Even though some 300,000 students have started homeschooling just since 2010 and studies showing that homeschooled children fare better academically than their public school counterparts, at least one education professor says we still need to know more about the practice.
“The jury is still out,” Virginia Union University’s Matthew Lynch says.
Lynch also would like to see homeschooling parents go through training like that which teachers receive.
“Without that type of rigorous training, I just wouldn’t feel comfortable allowing somebody to home-school their kids,” he says. “[T]here needs to be some type of quality control.”
The Richmond Times-Dispatch reports:
Before teachers are allowed to enter a classroom, they must go through programs that expose them to courses that teach classroom management, assessment and curriculum development, Lynch said. Even then, he added, many find it difficult to teach and many aren’t able to do it effectively.
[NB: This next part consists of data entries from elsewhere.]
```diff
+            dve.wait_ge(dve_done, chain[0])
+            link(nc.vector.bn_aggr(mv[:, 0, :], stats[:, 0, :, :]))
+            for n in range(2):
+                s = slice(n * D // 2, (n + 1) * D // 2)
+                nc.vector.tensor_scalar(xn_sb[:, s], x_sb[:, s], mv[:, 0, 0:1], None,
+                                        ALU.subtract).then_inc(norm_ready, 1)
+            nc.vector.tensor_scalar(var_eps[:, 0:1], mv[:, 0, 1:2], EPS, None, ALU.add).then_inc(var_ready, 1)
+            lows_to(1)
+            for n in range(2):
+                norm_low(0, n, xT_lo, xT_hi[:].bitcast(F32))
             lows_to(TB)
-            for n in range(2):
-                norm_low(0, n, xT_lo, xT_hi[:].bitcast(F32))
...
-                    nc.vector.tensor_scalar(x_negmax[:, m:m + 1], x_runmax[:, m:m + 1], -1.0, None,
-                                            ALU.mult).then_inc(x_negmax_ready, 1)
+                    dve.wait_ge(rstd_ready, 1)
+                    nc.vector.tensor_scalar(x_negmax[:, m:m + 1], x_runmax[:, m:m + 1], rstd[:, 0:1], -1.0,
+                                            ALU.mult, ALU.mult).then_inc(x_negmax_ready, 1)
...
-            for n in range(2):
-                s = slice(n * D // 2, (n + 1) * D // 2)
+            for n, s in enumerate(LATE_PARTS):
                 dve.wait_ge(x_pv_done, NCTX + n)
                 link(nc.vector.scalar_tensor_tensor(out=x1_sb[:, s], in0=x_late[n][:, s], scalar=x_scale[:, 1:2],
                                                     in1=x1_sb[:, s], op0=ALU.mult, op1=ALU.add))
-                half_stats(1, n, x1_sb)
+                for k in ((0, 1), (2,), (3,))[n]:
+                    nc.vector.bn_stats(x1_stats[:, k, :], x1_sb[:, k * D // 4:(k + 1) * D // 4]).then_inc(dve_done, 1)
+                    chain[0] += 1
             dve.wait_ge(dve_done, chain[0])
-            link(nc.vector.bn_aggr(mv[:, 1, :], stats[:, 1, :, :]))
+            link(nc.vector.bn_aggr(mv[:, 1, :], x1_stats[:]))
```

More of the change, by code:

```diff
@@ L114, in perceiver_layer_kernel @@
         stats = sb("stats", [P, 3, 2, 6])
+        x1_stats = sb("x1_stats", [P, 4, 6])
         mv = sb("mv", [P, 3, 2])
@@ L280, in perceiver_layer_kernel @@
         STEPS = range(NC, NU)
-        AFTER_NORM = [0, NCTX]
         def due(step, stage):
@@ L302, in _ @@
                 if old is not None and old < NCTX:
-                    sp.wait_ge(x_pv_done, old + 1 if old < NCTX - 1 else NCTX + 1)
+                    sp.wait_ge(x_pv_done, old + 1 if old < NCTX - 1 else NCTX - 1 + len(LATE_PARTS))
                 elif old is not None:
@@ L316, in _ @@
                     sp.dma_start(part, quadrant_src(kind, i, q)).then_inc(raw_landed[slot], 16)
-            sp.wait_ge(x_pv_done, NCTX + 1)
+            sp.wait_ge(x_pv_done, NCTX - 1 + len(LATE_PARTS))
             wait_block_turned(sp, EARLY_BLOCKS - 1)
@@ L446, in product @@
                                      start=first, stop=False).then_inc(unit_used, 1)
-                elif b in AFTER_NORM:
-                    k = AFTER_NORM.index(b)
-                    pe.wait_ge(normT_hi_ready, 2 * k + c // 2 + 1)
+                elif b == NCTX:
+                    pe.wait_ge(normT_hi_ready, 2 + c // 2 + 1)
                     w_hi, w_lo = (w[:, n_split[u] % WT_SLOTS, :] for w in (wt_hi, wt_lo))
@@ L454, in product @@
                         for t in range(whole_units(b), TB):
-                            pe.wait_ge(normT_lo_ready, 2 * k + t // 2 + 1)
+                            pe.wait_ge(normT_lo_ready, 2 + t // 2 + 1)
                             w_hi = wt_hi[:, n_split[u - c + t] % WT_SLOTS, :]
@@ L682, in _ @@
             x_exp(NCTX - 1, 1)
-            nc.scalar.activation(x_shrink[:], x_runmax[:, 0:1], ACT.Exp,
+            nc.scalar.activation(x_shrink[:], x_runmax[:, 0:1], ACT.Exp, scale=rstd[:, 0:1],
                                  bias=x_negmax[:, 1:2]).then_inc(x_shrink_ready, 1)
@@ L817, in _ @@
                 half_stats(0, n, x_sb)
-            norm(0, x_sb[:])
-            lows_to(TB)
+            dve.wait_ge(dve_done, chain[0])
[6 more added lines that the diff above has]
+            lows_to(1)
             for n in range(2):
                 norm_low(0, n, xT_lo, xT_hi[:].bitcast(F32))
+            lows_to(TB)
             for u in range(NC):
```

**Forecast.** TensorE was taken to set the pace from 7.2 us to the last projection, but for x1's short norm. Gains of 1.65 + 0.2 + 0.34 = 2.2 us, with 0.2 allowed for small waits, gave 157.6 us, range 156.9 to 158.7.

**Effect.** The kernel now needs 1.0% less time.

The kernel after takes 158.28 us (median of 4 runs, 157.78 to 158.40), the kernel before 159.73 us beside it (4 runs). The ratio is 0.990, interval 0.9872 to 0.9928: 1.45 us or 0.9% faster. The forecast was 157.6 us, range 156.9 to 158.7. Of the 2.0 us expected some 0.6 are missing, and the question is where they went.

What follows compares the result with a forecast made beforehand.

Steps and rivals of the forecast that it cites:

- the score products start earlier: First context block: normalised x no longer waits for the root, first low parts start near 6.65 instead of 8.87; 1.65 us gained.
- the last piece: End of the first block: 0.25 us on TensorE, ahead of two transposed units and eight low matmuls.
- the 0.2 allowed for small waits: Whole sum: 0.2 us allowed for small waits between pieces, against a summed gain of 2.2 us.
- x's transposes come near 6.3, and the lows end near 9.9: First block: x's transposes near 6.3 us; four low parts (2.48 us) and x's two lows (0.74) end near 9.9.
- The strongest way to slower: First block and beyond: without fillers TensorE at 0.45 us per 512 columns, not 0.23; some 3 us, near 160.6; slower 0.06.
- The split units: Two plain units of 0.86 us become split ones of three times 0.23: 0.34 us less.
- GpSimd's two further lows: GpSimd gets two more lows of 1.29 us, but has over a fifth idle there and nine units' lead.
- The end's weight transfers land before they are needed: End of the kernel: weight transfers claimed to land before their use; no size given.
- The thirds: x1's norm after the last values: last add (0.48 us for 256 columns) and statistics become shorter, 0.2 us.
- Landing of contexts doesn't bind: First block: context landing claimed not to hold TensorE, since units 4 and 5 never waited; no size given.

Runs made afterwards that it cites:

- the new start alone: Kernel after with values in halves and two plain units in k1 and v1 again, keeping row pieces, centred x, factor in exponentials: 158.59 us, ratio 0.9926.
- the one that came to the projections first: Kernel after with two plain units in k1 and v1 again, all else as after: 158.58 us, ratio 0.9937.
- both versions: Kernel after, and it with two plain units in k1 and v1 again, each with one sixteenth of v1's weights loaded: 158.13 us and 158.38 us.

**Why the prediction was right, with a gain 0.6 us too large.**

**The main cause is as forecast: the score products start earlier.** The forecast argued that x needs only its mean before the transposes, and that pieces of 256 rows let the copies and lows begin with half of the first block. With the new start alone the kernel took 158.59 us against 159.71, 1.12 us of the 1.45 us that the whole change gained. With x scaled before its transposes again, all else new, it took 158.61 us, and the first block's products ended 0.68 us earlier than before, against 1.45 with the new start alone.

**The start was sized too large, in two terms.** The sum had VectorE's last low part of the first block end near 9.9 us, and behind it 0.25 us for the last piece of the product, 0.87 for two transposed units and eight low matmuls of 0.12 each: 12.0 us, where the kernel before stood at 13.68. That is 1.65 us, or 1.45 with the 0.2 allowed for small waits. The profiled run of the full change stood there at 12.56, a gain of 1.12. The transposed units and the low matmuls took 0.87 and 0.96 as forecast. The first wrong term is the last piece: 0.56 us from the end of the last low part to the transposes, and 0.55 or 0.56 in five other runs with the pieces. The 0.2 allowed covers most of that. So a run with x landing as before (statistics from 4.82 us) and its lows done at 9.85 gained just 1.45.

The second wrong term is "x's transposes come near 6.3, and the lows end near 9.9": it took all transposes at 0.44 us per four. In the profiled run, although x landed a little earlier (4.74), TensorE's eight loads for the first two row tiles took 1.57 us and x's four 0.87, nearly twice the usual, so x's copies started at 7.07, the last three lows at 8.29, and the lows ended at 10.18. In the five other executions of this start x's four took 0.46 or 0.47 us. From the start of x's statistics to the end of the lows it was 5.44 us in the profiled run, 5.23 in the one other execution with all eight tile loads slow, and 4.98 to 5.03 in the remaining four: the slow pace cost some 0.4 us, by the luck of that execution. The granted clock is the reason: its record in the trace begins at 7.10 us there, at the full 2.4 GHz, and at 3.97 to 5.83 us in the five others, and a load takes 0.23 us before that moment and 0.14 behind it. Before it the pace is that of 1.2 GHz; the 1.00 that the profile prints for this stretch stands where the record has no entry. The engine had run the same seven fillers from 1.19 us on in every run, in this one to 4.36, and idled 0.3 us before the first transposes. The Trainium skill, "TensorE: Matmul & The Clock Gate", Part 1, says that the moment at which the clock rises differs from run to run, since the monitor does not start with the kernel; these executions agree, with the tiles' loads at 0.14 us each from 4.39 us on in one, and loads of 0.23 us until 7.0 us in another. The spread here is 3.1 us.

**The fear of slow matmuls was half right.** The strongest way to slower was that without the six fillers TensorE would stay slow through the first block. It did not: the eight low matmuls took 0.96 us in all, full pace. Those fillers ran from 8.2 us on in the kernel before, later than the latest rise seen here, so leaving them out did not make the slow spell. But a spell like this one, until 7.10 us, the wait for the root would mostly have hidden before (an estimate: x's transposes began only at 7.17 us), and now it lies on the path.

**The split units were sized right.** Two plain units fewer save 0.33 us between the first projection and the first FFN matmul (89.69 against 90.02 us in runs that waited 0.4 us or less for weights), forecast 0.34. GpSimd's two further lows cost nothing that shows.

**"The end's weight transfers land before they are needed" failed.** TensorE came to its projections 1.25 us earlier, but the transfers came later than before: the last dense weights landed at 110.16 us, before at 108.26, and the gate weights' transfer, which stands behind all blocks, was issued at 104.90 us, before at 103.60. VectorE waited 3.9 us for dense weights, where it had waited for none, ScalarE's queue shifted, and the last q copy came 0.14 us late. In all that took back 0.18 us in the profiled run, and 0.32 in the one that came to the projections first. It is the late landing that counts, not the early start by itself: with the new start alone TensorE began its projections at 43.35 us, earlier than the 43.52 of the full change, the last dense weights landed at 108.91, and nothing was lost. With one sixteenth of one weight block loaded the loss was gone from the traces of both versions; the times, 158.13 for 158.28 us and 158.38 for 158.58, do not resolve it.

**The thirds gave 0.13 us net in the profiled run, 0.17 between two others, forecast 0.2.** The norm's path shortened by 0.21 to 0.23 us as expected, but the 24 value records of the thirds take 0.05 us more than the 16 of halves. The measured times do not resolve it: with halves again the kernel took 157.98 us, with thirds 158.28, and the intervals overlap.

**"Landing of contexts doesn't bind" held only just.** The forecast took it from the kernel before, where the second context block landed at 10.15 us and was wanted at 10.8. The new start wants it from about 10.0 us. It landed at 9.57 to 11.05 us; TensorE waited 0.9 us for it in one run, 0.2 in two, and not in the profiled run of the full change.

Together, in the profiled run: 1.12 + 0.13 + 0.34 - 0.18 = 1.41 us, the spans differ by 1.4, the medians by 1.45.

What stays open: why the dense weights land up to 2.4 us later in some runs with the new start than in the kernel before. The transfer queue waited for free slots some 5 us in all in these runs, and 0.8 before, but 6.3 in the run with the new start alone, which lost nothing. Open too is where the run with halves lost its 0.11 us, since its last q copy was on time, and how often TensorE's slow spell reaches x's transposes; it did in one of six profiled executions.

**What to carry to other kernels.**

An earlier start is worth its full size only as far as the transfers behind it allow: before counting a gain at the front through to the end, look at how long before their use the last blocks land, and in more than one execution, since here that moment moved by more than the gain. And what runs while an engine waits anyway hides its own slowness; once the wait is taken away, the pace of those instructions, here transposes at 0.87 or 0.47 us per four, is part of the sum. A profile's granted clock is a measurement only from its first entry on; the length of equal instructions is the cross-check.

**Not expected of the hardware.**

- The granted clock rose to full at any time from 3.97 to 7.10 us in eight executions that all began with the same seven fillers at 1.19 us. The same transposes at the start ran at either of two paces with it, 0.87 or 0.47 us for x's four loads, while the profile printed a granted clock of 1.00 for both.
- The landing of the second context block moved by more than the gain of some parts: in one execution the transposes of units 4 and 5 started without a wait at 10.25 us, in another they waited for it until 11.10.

“To have a high school diploma and all of a sudden start teaching students or teaching your own child? Even though you have their best interest at heart and you may want the best for them, you may not be able to provide that,” he said.
According to the National Home Education Research Institute, home-schooled students “typically score 15 to 30 percentile points above public school students on standardized academic achievement tests.”
But the International Center for Home Education Research, an organization that studies home schooling and does not advocate for or against the practice, said evidence gathered in studies on performance have “been fraught with controversy because most of the studies that have received widest attention have been interpreted to say something they do not and cannot.”
The problem, according to the center and other researchers, is that studies are often made up of volunteers responding to invitations from advocacy groups. These participants tend to be “far whiter, more religious, more married, better educated and wealthier than national averages.”
“It is thus impossible to say whether or not home schooling as such has any impact on the sort of academic achievement measured by standardized tests.”
But with regards to results for homeschooled African-American children, EAGNews.org notes that NHERI’s research shows “black homeschool students to be scoring 23 to 42 percentile points above black public school students.”
MORE: Homeschooling Growing 7 Times Faster than Public School
Professor Lynch’s concerns about quality notwithstanding, worry about academics isn’t even the first or second reason cited as to why parents homeschool: Concerns about school environment and desire for moral instruction occupy the top two spots, according to the 2011 National Household Education Survey.